An essential aspect of domestication is the resulting change in the geography of societies. Two features generally accompany the process: densification and settling. The production of larger quantities of food allows human groups to be more numerous, and conversely, these greater numbers make it necessary to develop agriculture. New forms of production not only require less mobility than hunting or gathering, but they often make it necessary for populations to settle down in order to remain close to fields and orchards or cattle. Only those societies that became specialised in breeding retained-and maybe even developed-forms of mobility that were closer to those of hunting societies.
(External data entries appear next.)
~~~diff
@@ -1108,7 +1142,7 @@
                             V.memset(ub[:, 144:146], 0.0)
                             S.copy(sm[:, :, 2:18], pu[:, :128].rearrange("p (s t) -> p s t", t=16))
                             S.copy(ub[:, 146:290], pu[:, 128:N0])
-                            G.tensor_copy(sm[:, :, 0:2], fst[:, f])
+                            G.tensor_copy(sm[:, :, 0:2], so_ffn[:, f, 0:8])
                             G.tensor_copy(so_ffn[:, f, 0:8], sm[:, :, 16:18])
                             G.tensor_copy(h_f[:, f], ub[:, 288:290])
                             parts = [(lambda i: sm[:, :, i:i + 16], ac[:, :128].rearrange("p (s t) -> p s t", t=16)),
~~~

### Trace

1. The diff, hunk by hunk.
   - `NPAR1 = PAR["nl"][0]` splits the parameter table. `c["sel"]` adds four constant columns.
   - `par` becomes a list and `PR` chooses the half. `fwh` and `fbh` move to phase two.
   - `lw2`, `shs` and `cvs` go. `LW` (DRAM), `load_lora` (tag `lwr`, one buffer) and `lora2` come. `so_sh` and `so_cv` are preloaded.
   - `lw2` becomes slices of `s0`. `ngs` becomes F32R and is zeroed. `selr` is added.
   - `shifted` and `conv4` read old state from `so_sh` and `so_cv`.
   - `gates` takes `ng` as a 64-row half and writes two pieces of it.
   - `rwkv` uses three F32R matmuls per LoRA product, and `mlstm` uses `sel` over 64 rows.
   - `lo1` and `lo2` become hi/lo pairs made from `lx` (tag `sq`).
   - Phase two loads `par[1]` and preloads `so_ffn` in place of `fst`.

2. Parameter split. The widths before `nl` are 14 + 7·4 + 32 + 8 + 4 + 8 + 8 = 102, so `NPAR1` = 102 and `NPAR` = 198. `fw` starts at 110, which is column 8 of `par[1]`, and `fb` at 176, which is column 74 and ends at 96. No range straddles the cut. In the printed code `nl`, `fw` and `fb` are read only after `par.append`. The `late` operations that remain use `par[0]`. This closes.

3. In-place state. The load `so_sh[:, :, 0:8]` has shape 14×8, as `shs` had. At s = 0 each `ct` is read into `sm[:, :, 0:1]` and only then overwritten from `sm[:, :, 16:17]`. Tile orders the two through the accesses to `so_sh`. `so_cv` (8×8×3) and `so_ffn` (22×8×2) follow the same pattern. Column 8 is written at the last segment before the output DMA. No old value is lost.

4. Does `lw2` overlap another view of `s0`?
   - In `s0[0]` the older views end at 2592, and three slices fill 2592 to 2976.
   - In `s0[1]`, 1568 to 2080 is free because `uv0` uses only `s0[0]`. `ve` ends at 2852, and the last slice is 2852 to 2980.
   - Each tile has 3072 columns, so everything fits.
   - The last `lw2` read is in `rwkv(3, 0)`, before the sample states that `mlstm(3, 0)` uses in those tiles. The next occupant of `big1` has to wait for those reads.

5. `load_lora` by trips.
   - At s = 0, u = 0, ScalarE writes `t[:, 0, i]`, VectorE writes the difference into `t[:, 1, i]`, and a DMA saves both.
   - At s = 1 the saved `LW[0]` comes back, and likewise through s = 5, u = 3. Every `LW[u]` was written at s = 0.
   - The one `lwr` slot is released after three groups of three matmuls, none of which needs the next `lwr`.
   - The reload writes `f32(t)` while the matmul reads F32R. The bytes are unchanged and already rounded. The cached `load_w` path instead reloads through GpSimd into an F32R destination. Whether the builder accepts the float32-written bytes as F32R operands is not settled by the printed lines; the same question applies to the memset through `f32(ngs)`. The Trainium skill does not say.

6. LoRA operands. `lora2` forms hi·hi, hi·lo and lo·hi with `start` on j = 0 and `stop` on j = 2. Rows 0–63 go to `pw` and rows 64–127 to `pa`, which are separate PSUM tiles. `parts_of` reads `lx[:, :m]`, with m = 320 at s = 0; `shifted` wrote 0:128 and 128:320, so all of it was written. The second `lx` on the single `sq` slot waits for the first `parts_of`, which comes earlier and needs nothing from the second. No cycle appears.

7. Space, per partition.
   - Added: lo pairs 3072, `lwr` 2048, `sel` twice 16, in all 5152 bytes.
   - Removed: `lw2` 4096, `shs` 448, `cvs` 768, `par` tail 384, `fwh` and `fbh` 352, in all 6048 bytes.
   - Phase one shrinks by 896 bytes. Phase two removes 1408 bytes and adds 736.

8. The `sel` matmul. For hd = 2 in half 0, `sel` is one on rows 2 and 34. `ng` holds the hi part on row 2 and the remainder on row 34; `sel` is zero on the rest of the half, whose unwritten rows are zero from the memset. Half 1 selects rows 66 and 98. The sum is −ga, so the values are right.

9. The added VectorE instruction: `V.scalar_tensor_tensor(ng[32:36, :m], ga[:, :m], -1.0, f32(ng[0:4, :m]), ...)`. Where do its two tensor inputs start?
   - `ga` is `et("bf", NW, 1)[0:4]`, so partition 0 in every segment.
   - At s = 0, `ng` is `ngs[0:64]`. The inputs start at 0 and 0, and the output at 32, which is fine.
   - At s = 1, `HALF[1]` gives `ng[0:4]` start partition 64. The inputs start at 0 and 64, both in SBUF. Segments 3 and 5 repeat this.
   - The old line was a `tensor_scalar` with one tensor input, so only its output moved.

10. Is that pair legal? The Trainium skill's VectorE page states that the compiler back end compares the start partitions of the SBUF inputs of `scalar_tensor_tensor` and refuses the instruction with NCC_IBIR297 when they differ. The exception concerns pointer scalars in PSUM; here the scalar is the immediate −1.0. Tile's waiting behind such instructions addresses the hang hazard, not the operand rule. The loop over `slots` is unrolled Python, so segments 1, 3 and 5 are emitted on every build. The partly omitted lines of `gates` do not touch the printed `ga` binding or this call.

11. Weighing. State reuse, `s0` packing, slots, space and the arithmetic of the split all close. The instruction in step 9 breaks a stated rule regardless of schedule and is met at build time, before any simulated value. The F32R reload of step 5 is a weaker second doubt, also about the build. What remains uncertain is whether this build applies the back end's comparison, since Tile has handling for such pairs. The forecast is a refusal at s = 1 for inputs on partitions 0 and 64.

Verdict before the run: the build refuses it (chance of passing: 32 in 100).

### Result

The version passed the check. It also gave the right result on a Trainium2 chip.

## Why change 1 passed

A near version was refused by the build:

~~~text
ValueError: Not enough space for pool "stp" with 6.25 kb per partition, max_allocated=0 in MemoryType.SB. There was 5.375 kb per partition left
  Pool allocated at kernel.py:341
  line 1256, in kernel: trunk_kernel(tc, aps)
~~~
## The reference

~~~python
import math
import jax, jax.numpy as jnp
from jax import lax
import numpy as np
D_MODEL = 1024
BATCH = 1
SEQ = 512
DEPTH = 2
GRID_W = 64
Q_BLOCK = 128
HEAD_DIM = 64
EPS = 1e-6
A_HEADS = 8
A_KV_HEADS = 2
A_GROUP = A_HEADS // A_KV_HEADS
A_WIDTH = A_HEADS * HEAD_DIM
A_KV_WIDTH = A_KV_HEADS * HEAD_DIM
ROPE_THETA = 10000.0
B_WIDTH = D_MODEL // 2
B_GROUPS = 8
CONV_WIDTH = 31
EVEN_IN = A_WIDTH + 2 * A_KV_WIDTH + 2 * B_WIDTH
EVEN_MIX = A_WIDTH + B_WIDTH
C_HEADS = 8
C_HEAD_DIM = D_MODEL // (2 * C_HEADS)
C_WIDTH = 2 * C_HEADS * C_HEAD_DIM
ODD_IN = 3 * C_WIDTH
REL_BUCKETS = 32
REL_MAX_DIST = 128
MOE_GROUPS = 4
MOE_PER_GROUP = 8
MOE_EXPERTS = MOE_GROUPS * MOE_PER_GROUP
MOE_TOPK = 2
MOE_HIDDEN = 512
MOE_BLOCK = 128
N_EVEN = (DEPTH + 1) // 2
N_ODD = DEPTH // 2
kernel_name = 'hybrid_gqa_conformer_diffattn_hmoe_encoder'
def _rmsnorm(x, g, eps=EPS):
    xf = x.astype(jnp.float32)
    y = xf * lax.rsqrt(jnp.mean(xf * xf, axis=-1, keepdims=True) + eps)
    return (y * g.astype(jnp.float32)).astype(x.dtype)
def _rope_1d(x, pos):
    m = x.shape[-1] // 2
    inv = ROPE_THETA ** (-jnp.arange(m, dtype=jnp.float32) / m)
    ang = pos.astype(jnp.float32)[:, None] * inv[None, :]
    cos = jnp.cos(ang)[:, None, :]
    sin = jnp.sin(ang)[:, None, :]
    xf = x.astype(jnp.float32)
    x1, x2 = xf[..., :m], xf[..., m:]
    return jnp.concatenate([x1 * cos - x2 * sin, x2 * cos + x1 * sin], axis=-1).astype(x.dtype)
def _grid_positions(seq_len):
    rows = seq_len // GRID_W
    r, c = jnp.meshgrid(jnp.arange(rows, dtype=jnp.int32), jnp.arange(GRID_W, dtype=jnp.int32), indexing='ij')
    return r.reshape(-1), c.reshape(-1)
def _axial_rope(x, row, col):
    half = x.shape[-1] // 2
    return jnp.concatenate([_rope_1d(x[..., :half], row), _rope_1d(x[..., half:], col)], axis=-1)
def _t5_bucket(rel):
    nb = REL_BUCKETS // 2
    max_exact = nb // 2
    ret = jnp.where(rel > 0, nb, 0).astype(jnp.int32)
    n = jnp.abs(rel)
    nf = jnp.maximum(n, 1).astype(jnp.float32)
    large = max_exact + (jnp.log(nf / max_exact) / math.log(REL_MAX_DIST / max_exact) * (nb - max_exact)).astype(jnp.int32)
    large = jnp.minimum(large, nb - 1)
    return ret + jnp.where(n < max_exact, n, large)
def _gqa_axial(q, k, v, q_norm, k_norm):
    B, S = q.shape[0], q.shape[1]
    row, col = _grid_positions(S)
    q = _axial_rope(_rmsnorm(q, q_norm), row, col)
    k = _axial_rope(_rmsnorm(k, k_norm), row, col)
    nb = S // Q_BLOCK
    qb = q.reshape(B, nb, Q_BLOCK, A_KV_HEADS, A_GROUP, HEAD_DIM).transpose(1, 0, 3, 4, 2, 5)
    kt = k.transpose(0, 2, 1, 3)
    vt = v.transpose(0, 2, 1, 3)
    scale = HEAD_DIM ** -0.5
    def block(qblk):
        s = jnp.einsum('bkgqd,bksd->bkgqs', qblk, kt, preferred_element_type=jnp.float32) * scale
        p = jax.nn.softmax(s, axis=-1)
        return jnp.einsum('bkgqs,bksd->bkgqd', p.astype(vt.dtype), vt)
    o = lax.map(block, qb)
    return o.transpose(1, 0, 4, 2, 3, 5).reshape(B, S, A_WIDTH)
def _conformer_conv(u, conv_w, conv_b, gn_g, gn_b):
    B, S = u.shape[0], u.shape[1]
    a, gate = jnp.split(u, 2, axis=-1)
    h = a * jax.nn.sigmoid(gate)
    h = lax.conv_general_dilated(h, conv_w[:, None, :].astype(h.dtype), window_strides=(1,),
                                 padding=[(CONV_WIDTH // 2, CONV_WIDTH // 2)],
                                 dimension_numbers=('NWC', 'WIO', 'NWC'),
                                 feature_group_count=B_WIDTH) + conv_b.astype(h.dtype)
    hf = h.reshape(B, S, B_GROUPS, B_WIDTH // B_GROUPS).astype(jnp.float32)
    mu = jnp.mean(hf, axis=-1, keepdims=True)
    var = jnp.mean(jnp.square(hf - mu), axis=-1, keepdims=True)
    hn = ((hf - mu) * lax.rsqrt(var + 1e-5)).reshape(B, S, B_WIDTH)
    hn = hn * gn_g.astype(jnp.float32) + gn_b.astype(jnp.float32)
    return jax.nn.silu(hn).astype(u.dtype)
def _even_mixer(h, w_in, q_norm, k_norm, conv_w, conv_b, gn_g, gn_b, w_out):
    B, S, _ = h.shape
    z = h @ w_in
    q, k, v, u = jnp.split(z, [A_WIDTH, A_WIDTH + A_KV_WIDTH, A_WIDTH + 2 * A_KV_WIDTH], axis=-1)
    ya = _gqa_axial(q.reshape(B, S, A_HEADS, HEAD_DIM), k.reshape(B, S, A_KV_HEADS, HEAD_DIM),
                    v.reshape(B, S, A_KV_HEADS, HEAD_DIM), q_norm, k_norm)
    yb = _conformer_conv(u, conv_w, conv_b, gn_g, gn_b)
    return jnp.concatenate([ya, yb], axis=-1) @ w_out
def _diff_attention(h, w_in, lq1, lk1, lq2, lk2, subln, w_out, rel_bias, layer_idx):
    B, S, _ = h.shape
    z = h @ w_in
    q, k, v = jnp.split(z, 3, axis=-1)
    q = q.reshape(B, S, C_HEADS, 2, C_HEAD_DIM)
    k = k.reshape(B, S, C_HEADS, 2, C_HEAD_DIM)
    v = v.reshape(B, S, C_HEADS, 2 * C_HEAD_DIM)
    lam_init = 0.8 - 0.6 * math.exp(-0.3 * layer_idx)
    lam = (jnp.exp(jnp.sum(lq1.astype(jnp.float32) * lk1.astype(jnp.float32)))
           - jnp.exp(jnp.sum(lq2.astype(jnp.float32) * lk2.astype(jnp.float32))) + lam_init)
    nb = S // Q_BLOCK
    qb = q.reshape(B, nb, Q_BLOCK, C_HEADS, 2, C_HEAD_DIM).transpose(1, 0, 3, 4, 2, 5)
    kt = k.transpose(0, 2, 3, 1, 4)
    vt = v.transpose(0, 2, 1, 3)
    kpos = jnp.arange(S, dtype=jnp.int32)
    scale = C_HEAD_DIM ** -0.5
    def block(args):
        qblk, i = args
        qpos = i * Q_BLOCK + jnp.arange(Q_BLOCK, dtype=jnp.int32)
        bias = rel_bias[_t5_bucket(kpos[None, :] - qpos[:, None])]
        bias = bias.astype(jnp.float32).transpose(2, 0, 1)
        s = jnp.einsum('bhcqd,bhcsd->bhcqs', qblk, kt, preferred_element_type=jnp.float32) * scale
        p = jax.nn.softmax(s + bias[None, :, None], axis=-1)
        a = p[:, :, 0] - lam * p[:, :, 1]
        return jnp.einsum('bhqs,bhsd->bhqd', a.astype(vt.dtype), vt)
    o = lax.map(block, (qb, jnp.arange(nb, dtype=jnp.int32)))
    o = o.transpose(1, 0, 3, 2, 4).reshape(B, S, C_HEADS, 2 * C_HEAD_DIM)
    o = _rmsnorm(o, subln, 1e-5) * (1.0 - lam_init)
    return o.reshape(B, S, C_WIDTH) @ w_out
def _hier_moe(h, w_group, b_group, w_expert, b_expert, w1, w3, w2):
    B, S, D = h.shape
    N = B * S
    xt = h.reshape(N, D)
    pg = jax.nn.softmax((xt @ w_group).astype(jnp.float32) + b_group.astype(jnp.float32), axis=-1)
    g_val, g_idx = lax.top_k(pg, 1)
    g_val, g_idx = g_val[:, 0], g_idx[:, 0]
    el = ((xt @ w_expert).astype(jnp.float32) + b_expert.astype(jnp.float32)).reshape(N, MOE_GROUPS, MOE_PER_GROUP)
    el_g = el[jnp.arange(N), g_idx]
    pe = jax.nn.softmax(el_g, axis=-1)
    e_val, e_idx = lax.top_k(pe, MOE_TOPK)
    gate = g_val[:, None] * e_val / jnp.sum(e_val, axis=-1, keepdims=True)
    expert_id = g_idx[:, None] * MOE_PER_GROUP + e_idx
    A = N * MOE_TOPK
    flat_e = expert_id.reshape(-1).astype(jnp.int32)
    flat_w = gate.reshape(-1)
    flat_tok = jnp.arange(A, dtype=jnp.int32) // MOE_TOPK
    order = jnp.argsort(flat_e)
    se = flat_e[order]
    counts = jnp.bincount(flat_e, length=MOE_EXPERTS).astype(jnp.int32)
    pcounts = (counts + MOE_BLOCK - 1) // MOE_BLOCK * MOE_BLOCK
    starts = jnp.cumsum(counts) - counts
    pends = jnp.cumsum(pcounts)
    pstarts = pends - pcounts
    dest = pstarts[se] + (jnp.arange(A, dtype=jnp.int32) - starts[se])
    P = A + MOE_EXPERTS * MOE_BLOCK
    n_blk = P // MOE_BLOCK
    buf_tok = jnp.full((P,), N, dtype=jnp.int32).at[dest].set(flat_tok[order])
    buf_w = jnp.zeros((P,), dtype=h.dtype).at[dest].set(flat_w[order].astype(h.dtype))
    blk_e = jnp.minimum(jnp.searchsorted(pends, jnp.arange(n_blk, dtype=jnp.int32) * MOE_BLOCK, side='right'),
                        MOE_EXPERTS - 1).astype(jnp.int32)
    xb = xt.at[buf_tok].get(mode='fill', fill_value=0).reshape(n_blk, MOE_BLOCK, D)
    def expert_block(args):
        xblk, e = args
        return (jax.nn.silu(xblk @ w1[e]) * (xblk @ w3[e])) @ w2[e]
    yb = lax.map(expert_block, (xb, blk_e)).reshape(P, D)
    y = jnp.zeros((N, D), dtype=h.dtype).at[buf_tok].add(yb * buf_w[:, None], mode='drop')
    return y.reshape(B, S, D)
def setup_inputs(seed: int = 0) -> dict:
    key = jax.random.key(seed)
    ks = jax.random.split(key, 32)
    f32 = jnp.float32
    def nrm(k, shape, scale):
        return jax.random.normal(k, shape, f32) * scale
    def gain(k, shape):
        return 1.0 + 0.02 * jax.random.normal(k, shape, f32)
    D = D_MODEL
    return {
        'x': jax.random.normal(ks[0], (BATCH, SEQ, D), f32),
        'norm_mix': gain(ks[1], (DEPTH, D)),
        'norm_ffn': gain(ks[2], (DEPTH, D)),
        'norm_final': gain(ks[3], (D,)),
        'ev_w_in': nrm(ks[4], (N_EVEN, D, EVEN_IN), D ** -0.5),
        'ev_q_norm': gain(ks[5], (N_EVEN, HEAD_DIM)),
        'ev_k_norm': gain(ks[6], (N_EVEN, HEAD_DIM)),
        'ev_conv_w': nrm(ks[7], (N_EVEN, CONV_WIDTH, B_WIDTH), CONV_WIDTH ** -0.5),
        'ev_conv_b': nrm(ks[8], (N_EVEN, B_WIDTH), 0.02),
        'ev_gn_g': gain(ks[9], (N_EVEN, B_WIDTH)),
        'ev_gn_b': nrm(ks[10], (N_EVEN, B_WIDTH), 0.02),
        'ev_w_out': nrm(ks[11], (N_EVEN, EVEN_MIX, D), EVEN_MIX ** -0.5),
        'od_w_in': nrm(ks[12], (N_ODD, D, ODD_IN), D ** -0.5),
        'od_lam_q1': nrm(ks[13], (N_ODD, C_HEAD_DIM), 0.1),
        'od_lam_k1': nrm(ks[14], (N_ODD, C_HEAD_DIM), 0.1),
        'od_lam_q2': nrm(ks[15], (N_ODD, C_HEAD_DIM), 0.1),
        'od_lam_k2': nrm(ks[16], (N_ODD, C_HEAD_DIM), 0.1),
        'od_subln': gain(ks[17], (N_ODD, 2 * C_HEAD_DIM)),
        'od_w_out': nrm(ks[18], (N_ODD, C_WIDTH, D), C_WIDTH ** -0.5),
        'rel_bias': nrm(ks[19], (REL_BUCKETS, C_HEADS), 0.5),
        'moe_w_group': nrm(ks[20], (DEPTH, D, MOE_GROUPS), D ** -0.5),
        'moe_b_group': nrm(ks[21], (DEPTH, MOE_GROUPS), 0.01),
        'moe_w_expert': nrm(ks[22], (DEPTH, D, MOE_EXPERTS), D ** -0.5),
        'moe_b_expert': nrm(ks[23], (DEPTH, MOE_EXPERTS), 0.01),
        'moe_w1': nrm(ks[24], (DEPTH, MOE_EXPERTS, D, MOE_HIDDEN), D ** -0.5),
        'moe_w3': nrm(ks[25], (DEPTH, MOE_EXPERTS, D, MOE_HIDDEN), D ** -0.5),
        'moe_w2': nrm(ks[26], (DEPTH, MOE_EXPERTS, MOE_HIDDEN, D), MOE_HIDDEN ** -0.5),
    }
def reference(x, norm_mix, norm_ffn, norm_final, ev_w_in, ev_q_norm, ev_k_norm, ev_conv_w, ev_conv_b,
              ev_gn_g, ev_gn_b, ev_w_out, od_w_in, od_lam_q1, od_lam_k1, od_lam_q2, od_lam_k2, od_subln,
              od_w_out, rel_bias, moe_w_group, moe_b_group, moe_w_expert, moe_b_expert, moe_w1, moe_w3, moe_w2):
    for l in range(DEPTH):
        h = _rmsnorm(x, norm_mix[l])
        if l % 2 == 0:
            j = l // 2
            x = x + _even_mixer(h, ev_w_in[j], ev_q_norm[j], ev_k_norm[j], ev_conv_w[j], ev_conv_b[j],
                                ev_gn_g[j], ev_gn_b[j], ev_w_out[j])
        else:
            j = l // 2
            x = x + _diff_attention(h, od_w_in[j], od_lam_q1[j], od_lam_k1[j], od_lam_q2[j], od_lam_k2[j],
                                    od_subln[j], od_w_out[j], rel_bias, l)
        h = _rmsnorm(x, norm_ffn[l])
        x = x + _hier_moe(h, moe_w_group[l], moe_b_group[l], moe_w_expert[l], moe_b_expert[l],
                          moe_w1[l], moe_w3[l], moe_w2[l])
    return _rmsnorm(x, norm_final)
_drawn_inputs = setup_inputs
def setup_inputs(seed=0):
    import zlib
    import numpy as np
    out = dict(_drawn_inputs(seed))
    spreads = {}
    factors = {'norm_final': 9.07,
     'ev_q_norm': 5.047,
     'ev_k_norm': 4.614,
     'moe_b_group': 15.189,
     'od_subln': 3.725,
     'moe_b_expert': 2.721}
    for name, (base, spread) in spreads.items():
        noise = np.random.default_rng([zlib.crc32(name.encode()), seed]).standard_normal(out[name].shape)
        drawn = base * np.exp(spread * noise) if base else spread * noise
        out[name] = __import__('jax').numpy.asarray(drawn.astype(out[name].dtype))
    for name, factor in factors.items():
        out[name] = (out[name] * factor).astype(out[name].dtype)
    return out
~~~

Settling processes generated significant modifications in the geography of societies. With the village (it is generally considered that Catal Höyük, in southern Anatolia, is the oldest identified village-9000 BC) emerges the capability of storing large quantities of goods for long periods of time; many consequences result from this. On the other hand, the appropriation of fields and trees would not involve the same process as claiming hunting and gathering grounds; the territoriality of societies will thereby have been fundamentally changed.
Unlike older societies of predators, who could only accumulate knowledge, the material of ideas, domestication goes hand in hand with a geography of the accumulation of material wealth, which in turn makes way for other forms of accumulation. After agriculture and the village come the city and the State, writing and currency, etc. In short, neolithisation is definitely an essential moment when geography accelerates.

 

Bibliography :
-Jared Diamond, De l'inégalité parmi les sociétés. Essai sur l'homme et l'environnement dans l'histoire, Gallimard, NRF essai, 2000.
-Marcel Mazoyer, Laurence Roudart, Histoire des agricultures du monde. Du néolithique à la crise contemporaine, Seuil, 1997.
-Jean Guillaine, La mer partagée. La Méditerranée avant l'écriture, Hachette, 1994.